Yes, the next problem to tackle is how to actually use Ansible / Puppet / Chef to build your AWS AMI's and Docker images. I highly suggest using Hashicorp's Packer. It is open-source, supports AWS, Azure, GCP, Docker, and many other providers. I maintain a repo of multiple Docker images. We should put this into a Build Service. I suggest Jenkins, and have found Travis CI works well for smaller open-source projects. I would also suggest not using Bash, and instead having Jenkins call Gradle, and then call Packer. This type of build pipeline uses task-oriented tools, and keeps the build pipelines simple, easy to understand, and maintain.
Does it actually work?
All of the automation I've mentioned so far only builds, but doesn't test. There are 4 types of image build pipeline testing: dependency testing, configuration testing, e2e testing, and security testing.
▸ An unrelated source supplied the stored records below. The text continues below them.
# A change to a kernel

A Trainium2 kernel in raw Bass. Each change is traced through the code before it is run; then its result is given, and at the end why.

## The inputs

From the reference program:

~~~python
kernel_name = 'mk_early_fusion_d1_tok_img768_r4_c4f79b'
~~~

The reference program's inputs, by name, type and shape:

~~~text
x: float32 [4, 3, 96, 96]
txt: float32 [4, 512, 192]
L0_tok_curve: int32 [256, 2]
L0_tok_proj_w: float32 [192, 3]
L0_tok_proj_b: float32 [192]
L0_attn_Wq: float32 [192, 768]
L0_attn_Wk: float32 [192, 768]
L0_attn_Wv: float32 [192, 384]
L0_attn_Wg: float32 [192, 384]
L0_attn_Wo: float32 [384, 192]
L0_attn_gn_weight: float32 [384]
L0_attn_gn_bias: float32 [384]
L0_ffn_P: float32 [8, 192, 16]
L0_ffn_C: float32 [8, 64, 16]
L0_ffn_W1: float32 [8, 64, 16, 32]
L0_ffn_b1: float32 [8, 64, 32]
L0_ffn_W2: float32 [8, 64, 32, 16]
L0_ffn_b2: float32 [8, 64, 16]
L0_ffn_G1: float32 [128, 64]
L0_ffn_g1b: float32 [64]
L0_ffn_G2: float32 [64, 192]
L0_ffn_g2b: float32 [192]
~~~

For test runners: Ansible Molecule, Chef Kitchen. For dependency testing: OWASP Dependency Check. For configuration testing: serverspec, testinfra, goss. For e2e testing: infrataster. For security testing: gauntlt, continuum security / bdd-security, F-Secure mittn, Chef Inspec. I would also suggest finishing off the build pipeline with an image security scanner, and integrating a final checck from Nessus / Qualys.
I help my consulting clients build, develop, and mature their build pipelines using the above tools. However, it doesn't prevent ShadowOps and untracked changes made in production. For those situations, I suggest: augeas, Facebook's osquery, osquery augeas plugin, osquery FIM, fed into your logging and monitoring / SIEM of choice. I hope that over time the popular open-source projects will develop Ansible / Puppet / Chef roles for their services to help us all install and configure in a reliable fashion. It is debatable if that should be their responsibility, or the if it should fall to Ansible / Puppet / Chef. Until that day comes, let's all do our part to help contribute.